The income statement is one of the three financial statements investors must understand in order to analyze businesses.
The purpose of the income statement is to show whether a company is profitable by showing its operating results over a period of time.
You can think of the income statement as your household budget.
If you were to look at your monthly budget, you would start by showing how much money you make from your job or other sources. Then, you'd subtract the expenses that you accrue during the month. The result? Your savings rate. With a company, the income statement follows a similar model.
Notably, the income statement uses accrual accounting. This means revenue & expenses are recorded when a transaction occurs, regardless of whether a payment has been made.
The income statement provides three crucial figures for investors:
A company's revenue, or sales, is all the money it makes by selling its products and services.
The company's expenditures, such as supplier costs and employee salaries, are subtracted.
The result is a company's net income expressed as a profit (if a surplus amount is left over) or loss (if its expenses exceed its sales).
Free cash flow is found using the cash flow statement.
The purpose of the cash flow statement statement is to track cash movement. It shows how cash moves through a company over a period of time, such as a quarter or year.

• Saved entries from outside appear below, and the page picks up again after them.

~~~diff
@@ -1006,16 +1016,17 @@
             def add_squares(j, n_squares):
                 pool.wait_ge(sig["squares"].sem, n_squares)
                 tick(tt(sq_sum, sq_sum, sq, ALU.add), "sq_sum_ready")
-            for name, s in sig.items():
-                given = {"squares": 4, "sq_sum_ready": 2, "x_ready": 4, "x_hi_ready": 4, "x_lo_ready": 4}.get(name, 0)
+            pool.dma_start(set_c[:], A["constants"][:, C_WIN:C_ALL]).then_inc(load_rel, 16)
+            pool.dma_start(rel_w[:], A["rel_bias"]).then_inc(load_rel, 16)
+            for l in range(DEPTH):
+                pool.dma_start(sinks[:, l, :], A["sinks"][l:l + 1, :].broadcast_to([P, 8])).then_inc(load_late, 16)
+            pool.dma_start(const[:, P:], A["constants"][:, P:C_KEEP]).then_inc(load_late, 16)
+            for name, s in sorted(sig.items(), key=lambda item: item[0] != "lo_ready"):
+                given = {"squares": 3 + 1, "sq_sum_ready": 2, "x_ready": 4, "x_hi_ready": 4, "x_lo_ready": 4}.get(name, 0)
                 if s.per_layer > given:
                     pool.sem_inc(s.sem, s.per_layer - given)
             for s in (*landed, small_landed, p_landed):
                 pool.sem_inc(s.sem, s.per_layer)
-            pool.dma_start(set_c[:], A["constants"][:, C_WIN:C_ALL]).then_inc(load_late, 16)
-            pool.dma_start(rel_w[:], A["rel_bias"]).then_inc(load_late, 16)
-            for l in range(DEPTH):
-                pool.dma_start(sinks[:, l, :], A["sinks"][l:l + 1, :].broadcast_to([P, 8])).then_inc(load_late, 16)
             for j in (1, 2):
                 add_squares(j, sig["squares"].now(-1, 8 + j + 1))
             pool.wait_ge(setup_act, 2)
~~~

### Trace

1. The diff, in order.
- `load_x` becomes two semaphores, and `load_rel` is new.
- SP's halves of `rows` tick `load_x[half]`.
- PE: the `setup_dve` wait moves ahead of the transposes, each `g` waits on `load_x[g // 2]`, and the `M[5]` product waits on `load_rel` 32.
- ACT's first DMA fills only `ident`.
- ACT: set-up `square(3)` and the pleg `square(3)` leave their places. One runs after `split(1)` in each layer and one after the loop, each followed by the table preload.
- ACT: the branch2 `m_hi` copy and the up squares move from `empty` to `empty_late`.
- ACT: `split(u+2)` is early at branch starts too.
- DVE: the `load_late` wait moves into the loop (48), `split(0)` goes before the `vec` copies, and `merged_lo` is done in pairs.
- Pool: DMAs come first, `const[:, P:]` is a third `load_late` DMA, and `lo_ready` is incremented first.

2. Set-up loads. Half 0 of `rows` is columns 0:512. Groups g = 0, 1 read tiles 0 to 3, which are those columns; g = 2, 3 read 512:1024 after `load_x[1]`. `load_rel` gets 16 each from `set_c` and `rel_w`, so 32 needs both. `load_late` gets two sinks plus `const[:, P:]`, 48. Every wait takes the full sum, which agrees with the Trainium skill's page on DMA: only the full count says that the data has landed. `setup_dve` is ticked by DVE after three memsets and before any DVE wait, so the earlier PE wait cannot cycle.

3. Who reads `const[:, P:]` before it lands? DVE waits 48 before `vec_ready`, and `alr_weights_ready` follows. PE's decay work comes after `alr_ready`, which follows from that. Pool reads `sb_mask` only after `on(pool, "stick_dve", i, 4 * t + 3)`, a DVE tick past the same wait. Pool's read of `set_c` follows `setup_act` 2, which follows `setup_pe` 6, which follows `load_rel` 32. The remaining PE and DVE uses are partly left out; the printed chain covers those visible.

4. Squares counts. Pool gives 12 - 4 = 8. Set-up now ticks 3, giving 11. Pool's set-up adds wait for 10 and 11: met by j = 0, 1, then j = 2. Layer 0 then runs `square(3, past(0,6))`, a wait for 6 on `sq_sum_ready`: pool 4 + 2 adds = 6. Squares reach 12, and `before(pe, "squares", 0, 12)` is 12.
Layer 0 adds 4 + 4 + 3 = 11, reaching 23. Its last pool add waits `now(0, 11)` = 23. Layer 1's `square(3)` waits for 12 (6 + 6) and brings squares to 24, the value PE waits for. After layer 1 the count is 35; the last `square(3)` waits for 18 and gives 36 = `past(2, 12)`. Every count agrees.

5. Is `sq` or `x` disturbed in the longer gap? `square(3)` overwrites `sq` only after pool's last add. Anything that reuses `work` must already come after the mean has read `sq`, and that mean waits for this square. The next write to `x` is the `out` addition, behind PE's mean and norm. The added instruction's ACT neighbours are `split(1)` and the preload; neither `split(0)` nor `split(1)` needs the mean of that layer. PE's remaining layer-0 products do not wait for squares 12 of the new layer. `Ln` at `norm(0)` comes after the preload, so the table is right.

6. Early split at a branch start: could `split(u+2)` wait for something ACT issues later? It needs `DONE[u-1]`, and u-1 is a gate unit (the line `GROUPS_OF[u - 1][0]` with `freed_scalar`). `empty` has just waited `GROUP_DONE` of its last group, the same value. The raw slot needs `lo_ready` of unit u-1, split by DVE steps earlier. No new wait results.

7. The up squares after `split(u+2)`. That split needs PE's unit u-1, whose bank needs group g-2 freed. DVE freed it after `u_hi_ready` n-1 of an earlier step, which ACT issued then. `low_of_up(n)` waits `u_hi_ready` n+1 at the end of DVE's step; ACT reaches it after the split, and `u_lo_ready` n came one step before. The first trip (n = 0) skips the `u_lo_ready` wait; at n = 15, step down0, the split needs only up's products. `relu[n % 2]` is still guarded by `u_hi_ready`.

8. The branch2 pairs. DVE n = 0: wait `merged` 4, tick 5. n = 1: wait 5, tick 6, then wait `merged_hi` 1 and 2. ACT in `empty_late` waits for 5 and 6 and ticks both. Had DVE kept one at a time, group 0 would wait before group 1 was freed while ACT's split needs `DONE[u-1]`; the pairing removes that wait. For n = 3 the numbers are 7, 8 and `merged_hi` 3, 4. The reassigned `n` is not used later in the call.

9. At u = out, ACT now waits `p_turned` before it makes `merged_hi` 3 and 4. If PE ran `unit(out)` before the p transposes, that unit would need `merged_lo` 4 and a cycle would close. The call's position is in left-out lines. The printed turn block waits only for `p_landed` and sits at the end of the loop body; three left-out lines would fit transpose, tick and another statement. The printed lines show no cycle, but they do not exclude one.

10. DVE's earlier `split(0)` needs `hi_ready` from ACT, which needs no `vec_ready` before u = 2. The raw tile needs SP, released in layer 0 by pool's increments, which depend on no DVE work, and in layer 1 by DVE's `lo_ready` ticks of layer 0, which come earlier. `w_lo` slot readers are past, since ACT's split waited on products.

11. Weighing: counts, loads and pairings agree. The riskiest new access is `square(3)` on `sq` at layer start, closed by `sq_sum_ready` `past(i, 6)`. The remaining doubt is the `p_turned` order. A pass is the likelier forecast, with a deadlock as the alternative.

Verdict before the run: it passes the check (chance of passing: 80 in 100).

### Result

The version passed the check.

A company’s cash flow statement can be compared to your personal checking account. It doesn’t care about transactions of goods and services being sold or when sales contracts are signed. It only tracks when money is deposited or withdrawn from a company’s bank accounts.
Cash flow statements use cash accounting, not accrual accounting.
The cash flow statement begins with net income as its input before non-cash charges are added back. These charges were accounted for on the income statement but where no cash exchanged hands.
This commonly includes four things:
1) Amortization - The gradual writing off of an intangible asset, similar to paying more interest at the start of a mortgage.
2) Depreciation - The gradual writing off of a tangible asset, such as the value of your car decreasing over time.
3) Stock-based compensation - Compensating employees with stock instead of cash.
4) Asset impairment - When the market value of an asset is less than previously stated and is written down, such as a company admitting it paid too much for an acquisition.
All of these charges are accounted for on the income statement (though they are not always broken out), but none of them involve cash leaving a company’s bank account.
Changes in working capital are the next thing that must be accounted for before arriving at operating cash flow. These are the difference between current assets and current liabilities (both from the balance sheet). This can include accounts receivable (e.g., when someone pays for a good or service using credit), inventory that has yet to be sold, or prepaid expenses.
After accounting for non-cash charges and changes in working capital, this gives us operating cash flow. It is the cash generated from normal business operations, similar to net income from the income statement on a cash basis.
Free cash flow results from subtracting capital expenditures (CapEx) from operating cash flow. CapEx are funds a company uses to build new or maintain existing physical assets, such as factories, equipment, and machinery.
In other words, free cash flow measures the amount of cash a business generates (using cash accounting) after subtracting all operating expenses and capital expenditures.